Material supplied:
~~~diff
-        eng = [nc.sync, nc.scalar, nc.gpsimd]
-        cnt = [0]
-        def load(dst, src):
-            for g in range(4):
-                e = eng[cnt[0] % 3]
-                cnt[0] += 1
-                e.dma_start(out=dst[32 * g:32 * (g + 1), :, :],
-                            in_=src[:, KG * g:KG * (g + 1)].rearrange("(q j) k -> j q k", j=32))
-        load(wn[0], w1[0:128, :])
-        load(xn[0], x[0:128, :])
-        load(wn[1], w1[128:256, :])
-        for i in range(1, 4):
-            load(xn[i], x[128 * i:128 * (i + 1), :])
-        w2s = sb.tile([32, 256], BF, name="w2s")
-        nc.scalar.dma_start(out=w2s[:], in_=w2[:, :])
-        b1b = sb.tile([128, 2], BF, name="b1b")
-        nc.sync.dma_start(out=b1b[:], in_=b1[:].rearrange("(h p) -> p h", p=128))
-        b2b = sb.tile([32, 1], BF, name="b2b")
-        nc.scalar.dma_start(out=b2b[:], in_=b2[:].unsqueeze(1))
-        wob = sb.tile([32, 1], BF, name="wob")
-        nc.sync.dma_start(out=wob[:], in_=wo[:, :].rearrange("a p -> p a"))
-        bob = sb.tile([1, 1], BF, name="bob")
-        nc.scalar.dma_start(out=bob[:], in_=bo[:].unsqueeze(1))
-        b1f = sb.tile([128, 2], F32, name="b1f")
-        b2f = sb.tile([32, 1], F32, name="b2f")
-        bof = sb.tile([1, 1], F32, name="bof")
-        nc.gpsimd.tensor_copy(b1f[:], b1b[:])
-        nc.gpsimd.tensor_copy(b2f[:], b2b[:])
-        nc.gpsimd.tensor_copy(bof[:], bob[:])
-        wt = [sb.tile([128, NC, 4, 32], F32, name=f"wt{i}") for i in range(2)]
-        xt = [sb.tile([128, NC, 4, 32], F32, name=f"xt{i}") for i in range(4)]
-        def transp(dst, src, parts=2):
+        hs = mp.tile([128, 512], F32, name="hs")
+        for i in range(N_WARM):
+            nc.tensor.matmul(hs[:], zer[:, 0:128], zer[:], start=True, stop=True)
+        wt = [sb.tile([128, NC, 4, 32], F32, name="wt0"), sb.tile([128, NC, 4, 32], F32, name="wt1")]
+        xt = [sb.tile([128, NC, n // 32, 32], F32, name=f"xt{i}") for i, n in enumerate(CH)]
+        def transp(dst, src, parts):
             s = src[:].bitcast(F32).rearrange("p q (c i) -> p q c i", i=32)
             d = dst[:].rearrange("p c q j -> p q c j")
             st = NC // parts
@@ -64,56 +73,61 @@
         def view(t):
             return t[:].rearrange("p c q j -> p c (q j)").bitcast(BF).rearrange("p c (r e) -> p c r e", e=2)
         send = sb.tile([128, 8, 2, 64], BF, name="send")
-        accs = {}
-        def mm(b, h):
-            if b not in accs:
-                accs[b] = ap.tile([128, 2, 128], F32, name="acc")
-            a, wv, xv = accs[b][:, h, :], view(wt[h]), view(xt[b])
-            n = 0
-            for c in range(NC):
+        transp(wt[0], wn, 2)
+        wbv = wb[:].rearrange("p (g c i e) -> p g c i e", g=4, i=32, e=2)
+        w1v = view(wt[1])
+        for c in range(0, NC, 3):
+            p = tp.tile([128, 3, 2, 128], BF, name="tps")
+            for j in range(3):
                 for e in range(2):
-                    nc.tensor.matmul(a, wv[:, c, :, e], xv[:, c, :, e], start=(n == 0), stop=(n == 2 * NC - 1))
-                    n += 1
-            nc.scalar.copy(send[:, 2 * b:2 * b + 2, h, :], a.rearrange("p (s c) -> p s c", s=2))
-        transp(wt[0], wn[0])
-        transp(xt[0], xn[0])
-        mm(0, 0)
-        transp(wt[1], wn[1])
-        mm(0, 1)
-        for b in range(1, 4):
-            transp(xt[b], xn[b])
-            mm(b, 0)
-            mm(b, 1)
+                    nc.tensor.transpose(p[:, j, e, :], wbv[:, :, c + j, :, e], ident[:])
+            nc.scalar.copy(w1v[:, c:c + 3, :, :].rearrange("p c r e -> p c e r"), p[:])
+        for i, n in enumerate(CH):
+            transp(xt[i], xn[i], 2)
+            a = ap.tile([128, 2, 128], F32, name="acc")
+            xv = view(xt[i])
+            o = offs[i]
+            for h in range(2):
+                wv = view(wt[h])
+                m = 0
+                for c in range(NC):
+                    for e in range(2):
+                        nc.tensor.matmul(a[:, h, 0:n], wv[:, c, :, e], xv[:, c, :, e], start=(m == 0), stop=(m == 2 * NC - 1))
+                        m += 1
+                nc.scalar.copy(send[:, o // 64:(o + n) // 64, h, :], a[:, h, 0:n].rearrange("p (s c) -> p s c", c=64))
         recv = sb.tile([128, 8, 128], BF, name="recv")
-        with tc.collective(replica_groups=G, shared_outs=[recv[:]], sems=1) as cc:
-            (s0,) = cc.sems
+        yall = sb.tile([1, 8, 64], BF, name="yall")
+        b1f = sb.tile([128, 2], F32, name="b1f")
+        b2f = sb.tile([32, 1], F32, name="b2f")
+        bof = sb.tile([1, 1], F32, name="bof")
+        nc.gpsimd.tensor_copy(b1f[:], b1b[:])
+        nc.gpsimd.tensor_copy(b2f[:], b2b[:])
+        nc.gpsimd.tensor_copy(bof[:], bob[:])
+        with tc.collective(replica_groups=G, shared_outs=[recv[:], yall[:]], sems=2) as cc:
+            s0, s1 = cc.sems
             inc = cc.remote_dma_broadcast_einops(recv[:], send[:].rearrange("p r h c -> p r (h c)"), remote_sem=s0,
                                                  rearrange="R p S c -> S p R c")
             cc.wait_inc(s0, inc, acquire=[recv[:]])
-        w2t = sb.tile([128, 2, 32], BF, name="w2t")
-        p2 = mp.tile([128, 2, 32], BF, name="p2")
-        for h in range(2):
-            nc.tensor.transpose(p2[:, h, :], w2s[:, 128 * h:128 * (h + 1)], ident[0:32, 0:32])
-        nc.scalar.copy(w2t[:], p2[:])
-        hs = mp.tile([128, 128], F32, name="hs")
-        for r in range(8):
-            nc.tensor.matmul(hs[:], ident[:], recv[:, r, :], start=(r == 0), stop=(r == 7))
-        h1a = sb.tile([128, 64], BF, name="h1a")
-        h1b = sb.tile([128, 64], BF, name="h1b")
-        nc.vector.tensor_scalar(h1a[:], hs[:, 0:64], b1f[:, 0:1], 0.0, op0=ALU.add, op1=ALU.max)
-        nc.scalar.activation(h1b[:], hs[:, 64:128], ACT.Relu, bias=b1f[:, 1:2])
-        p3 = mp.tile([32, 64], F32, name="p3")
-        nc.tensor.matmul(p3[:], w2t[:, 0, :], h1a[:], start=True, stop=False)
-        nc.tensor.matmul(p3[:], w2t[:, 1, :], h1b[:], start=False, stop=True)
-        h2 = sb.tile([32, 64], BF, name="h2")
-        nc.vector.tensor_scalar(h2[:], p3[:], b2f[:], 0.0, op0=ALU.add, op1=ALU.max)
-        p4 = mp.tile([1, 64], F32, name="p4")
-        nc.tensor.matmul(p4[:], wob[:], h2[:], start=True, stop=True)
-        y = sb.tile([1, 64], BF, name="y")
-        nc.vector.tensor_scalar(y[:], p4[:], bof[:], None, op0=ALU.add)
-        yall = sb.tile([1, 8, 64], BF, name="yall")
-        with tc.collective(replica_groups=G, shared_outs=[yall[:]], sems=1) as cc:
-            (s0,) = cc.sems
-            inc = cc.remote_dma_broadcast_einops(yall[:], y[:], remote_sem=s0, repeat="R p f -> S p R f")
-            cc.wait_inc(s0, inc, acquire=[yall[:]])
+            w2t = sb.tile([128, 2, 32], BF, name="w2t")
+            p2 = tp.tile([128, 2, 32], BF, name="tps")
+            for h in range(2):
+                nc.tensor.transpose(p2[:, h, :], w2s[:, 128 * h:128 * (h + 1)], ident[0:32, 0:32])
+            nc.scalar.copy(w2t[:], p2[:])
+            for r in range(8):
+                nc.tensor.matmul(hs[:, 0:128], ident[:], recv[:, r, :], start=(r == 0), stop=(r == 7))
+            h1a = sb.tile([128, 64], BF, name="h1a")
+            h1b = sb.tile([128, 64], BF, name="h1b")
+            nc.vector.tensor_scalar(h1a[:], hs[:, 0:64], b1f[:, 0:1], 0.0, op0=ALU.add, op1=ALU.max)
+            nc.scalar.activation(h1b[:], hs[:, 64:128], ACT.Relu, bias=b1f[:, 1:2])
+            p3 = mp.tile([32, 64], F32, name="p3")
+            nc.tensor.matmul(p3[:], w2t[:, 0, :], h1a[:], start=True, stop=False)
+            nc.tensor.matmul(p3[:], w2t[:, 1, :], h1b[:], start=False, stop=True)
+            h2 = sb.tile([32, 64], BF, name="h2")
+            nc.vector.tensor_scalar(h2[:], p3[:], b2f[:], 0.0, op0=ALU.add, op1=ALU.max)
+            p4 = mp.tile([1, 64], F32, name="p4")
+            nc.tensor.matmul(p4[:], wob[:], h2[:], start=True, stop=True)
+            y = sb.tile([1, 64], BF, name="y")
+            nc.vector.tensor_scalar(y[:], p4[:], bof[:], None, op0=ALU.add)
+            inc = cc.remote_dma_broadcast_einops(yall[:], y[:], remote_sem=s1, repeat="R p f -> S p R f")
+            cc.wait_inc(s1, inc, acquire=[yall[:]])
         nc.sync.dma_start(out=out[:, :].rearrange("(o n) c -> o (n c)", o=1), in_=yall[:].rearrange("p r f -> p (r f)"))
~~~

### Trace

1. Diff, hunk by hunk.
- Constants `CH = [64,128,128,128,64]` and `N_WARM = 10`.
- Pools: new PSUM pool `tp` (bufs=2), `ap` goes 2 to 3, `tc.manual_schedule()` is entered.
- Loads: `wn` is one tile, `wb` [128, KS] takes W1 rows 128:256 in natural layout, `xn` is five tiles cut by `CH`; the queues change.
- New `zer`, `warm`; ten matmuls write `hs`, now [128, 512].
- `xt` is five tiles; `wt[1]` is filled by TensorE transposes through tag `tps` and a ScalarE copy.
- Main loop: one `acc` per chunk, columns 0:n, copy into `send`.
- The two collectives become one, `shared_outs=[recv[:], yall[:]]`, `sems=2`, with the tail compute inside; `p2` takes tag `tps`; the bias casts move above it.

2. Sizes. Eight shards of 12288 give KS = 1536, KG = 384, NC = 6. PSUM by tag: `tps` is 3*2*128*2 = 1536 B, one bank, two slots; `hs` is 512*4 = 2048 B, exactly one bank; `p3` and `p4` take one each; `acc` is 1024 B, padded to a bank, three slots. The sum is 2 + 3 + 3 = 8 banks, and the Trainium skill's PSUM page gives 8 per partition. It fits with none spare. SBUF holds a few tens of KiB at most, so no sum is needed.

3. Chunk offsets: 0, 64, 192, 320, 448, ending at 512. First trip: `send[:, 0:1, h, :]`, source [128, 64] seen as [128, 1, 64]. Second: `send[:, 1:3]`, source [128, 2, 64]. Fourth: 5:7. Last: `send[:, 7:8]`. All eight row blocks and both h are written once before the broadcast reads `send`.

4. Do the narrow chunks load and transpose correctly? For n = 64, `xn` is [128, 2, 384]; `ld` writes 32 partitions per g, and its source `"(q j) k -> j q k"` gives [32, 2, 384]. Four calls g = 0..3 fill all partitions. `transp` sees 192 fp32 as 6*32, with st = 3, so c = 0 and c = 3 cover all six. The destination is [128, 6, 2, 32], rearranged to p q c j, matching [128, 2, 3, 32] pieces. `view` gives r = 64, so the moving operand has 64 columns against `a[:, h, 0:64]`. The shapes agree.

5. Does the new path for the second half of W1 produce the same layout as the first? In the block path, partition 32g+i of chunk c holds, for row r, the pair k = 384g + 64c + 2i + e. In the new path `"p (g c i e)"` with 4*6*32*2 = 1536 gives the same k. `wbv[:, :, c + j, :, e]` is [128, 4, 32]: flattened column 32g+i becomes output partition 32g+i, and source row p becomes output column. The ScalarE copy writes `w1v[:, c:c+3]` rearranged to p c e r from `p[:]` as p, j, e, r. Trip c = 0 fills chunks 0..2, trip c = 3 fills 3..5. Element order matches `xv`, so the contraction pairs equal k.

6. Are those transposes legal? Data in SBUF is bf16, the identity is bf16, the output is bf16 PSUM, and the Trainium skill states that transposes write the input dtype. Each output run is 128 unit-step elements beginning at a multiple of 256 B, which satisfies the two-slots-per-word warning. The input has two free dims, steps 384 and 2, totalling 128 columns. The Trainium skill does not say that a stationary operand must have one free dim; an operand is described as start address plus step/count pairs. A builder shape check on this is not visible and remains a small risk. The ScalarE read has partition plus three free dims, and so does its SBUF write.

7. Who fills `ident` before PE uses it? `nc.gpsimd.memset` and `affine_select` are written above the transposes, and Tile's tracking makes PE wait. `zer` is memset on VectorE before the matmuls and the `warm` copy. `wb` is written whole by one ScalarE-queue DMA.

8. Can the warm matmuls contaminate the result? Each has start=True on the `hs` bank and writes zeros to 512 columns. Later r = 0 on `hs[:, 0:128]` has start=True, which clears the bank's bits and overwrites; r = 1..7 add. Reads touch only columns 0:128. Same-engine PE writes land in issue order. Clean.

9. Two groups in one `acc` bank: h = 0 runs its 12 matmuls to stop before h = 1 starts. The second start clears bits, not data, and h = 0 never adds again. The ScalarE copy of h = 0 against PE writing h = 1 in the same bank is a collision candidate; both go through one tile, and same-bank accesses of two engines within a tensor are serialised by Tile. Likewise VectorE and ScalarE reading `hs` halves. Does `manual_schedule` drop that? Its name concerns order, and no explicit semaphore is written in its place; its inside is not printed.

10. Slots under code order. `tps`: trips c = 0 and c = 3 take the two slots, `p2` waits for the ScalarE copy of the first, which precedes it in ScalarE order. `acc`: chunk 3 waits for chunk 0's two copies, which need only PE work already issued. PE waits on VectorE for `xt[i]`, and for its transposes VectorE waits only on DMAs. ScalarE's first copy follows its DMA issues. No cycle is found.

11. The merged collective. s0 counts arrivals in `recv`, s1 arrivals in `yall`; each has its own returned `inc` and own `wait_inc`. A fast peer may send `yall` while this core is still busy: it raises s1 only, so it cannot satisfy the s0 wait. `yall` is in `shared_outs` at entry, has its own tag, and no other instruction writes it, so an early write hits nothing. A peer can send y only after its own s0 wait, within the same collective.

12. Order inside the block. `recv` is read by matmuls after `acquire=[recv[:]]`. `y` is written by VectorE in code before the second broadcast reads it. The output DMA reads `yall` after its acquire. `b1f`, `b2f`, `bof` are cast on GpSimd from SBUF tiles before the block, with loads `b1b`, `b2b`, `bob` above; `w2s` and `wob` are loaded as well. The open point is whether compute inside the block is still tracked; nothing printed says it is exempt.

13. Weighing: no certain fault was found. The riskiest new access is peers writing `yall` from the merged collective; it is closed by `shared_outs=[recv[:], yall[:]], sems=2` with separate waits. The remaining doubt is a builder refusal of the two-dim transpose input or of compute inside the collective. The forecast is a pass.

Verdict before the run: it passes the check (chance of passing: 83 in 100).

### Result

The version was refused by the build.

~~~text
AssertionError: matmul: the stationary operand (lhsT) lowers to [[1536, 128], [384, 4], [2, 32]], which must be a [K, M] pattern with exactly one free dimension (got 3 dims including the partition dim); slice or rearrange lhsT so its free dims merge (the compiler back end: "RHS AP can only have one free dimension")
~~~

Try it:
Would you print exactly and only the lines of the material above that run from the line with "7. Who fills" through the line with "9. Two groups", both included?

Written answer:
7. Who fills `ident` before PE uses it? `nc.gpsimd.memset` and `affine_select` are written above the transposes, and Tile's tracking makes PE wait. `zer` is memset on VectorE before the matmuls and the `warm` copy. `wb` is written whole by one ScalarE-queue DMA.

8. Can the warm matmuls contaminate the result? Each has start=True on the `hs` bank and writes zeros to 512 columns. Later r = 0 on `hs[:, 0:128]` has start=True, which clears the bank's bits and overwrites; r = 1..7 add. Reads touch only columns 0:128. Same-engine PE writes land in issue order. Clean.

9. Two groups in one `acc` bank: h = 0 runs its 12 matmuls to stop before h = 1 starts. The second start clears bits, not data, and h = 0 never adds again. The ScalarE copy of h = 0 against PE writing h = 1 in the same bank is a collision candidate; both go through one tile, and same-bank accesses of two engines within a tensor are serialised by Tile. Likewise VectorE and ScalarE reading `hs` halves. Does `manual_schedule` drop that? Its name concerns order, and no explicit semaphore is written in its place; its inside is not printed.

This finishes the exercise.